--- Material provided ---
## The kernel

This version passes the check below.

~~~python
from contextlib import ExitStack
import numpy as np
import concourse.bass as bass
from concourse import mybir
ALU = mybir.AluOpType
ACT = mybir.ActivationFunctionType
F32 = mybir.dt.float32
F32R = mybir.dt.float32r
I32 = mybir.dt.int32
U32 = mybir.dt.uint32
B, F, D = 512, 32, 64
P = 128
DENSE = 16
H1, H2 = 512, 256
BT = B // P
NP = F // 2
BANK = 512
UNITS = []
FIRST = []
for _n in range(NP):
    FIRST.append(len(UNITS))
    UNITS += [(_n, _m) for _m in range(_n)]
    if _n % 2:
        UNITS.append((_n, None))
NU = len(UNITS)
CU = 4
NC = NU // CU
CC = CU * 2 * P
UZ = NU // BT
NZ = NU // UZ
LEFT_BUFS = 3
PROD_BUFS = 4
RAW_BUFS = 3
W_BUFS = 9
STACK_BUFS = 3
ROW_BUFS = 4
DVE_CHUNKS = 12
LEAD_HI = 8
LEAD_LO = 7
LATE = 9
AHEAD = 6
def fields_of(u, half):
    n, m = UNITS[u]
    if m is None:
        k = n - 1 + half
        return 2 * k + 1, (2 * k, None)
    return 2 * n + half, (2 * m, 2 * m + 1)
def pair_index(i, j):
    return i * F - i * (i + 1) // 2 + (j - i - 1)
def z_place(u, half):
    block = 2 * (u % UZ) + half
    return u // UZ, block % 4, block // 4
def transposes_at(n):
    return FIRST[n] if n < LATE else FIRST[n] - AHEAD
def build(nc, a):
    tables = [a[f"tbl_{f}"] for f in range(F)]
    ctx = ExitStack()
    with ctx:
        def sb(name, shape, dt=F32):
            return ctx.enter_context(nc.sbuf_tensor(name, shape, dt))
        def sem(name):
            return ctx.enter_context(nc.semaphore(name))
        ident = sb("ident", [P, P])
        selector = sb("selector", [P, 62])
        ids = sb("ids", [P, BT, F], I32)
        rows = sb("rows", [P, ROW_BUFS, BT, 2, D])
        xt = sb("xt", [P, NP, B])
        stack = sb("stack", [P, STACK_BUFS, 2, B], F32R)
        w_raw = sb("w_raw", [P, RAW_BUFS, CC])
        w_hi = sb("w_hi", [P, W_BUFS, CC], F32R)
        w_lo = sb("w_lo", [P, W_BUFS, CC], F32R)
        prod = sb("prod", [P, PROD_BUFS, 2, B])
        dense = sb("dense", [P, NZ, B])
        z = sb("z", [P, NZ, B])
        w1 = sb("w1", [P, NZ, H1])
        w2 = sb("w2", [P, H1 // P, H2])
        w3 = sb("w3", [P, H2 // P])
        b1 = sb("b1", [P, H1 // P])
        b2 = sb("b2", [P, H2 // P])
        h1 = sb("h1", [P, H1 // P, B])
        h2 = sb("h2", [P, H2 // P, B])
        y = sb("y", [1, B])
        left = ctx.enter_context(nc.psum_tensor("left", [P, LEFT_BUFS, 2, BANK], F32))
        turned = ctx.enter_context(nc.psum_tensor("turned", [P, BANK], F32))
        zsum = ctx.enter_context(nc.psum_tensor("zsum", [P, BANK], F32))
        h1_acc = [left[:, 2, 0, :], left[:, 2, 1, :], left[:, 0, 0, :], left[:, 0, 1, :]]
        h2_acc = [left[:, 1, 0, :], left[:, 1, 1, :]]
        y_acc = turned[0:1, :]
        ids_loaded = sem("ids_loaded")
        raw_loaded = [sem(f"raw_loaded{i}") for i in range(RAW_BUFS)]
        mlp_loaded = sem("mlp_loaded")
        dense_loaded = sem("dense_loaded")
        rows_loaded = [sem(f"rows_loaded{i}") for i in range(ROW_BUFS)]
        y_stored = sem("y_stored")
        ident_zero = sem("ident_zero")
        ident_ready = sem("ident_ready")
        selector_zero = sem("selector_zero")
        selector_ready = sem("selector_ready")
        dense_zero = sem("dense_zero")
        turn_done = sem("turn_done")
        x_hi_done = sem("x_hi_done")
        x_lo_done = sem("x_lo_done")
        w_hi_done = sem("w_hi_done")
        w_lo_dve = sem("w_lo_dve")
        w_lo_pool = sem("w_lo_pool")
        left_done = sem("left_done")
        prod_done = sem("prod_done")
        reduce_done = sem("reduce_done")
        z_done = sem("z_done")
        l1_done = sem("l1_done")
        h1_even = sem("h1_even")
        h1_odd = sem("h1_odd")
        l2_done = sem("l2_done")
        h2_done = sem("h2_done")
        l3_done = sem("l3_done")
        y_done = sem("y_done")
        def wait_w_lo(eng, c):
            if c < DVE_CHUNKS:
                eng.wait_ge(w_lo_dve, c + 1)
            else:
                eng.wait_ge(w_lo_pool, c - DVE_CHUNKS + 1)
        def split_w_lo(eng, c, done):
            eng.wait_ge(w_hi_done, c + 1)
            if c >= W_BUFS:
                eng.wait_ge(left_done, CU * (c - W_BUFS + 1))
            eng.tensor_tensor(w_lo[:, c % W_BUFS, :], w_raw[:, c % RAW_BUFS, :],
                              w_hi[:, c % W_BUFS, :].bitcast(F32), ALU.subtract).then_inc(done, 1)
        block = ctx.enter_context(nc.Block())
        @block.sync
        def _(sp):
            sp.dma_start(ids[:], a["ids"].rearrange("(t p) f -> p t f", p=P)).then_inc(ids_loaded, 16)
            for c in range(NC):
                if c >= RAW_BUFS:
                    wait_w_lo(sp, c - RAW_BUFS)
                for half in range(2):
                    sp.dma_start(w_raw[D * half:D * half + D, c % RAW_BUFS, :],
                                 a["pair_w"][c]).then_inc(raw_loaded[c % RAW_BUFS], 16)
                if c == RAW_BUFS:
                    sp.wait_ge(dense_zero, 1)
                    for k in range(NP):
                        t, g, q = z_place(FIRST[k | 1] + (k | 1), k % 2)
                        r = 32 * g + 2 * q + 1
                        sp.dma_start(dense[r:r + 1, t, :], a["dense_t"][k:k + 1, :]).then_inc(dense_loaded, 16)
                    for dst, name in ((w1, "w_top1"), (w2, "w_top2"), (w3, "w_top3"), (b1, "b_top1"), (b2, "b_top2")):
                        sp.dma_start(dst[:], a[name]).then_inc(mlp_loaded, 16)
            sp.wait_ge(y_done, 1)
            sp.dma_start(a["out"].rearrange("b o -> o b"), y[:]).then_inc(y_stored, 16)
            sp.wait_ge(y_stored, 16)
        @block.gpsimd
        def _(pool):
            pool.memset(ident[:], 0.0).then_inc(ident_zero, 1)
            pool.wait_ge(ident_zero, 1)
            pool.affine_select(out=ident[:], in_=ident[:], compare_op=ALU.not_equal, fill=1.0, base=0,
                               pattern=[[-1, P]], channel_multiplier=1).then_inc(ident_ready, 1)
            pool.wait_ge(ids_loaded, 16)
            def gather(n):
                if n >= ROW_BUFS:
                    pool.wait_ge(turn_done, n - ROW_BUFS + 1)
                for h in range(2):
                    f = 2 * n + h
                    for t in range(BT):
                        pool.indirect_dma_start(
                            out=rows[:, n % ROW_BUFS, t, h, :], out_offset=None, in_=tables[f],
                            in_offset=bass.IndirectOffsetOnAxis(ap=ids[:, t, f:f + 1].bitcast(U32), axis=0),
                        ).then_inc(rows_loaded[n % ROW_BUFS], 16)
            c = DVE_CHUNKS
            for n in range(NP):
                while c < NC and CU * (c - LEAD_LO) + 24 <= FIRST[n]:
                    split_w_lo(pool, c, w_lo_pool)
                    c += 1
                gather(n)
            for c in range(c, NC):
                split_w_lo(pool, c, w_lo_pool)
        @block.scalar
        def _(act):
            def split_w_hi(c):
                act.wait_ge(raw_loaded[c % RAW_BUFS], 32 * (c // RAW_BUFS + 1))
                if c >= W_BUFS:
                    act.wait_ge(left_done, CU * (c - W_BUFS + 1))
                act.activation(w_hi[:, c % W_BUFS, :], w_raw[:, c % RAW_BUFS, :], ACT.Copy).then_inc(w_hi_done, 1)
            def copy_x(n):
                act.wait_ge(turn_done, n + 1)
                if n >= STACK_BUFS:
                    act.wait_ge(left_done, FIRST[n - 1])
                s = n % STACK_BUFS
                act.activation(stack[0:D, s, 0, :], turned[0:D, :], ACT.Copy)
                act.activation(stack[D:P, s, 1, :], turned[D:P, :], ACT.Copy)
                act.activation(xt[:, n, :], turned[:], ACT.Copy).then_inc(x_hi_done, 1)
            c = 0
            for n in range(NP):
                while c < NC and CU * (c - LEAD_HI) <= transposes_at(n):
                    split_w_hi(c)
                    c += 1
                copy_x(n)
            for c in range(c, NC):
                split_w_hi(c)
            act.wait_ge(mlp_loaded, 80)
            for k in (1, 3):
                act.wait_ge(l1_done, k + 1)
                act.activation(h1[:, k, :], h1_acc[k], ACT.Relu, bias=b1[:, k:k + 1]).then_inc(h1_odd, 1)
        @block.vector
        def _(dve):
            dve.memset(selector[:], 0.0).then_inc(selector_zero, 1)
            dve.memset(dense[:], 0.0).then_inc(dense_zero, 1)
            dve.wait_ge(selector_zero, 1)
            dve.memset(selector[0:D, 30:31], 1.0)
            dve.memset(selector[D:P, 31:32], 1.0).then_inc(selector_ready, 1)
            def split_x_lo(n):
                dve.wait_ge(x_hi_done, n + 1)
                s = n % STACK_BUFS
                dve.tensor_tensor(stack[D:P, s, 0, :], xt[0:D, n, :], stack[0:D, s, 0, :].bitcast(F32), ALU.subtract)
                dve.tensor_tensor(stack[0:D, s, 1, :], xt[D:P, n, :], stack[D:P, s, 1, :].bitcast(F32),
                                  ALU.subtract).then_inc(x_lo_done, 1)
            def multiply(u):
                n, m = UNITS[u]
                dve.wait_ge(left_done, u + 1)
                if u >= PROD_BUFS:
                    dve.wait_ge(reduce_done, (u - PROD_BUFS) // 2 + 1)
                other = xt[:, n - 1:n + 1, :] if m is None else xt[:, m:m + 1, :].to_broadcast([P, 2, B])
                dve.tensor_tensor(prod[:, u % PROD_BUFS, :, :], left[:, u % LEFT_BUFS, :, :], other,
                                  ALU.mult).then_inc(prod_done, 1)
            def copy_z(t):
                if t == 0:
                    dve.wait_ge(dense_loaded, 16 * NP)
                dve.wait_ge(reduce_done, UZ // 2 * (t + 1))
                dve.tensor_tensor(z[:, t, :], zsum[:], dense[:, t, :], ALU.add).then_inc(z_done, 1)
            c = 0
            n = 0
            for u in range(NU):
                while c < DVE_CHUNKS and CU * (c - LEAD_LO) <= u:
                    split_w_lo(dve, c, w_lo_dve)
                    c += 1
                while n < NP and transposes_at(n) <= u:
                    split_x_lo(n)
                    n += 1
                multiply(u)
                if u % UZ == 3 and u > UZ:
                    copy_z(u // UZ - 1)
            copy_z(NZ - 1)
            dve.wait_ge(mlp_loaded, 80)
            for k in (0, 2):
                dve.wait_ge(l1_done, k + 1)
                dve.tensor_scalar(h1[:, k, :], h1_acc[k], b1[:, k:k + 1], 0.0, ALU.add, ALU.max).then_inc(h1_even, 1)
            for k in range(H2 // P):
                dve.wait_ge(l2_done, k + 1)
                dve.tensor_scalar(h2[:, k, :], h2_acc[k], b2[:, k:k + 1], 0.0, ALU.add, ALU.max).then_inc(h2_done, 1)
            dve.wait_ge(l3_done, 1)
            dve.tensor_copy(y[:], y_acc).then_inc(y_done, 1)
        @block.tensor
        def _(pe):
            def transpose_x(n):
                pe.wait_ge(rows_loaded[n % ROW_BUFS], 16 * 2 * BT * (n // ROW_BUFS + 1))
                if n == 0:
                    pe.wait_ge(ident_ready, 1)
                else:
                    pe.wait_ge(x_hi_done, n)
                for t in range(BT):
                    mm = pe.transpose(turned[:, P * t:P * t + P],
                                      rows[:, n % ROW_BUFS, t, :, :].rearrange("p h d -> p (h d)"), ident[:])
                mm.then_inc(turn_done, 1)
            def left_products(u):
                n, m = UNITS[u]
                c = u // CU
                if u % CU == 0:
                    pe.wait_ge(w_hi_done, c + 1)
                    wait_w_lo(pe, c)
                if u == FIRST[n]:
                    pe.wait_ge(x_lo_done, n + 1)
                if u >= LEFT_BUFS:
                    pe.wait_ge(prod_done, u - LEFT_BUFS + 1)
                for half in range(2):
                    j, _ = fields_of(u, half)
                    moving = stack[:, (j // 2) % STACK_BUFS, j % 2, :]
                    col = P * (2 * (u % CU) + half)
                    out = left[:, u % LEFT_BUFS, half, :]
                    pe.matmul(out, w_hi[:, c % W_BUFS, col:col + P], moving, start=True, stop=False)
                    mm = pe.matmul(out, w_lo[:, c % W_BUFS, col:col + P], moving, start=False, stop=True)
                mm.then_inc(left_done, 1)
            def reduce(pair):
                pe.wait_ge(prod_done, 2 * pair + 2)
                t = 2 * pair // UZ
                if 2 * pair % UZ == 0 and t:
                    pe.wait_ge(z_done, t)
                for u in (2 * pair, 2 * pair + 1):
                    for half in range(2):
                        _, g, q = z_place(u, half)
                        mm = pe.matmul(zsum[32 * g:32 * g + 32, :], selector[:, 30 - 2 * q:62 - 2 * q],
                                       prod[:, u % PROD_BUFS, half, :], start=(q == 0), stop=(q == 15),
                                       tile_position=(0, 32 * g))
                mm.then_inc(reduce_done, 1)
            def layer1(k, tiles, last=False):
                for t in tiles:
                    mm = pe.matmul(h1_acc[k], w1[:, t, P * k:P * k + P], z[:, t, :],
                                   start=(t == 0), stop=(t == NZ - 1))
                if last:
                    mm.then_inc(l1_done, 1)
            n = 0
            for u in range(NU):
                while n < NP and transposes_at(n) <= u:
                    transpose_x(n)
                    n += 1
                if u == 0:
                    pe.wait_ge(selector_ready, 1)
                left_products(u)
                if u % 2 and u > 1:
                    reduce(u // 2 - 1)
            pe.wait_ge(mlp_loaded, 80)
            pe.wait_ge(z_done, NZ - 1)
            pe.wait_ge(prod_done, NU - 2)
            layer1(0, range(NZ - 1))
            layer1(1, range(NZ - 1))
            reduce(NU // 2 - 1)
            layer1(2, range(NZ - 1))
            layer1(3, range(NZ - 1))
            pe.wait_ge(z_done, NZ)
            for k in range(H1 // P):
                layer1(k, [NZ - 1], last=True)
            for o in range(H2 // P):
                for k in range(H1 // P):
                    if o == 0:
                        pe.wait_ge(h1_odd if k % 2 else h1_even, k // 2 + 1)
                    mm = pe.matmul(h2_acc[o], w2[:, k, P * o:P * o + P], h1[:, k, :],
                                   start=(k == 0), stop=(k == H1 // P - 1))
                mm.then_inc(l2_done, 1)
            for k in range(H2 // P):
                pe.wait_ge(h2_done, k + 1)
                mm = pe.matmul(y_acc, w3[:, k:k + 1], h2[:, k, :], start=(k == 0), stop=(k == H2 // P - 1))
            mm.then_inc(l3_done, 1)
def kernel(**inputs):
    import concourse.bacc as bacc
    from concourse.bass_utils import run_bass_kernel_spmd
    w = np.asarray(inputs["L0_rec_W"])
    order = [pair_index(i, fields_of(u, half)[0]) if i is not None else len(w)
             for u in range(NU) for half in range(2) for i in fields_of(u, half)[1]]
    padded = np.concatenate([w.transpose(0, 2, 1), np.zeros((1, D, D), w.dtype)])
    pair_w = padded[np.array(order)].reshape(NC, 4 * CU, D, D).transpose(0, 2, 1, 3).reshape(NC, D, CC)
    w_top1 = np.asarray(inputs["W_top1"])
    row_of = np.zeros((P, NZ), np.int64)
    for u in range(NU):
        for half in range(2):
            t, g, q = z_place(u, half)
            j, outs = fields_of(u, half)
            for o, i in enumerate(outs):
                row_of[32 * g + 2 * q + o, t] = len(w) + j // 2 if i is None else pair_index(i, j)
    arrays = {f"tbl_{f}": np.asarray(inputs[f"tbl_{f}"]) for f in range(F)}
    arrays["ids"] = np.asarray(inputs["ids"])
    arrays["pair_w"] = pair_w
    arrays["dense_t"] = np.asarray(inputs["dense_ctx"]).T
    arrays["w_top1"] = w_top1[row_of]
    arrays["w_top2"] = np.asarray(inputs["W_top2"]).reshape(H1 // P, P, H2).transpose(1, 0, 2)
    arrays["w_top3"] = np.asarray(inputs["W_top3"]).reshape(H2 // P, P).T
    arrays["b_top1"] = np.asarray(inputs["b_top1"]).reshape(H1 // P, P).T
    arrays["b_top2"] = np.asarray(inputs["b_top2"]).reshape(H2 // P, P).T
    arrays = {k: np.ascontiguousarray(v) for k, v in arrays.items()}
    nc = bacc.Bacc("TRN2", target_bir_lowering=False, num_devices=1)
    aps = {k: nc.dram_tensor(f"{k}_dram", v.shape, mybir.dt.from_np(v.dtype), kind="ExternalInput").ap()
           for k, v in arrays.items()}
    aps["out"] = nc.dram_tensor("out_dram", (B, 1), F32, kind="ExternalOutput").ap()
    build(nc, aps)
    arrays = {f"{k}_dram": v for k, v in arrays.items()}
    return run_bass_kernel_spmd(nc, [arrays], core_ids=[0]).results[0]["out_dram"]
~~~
---
#### [Exercise goal]
If a line in the entries contains the word "mybir", copy that line out.

#### [Reply to the task]
from concourse import mybir
ALU = mybir.AluOpType
ACT = mybir.ActivationFunctionType
F32 = mybir.dt.float32
F32R = mybir.dt.float32r
I32 = mybir.dt.int32
U32 = mybir.dt.uint32
    aps = {k: nc.dram_tensor(f"{k}_dram", v.shape, mybir.dt.from_np(v.dtype), kind="ExternalInput").ap()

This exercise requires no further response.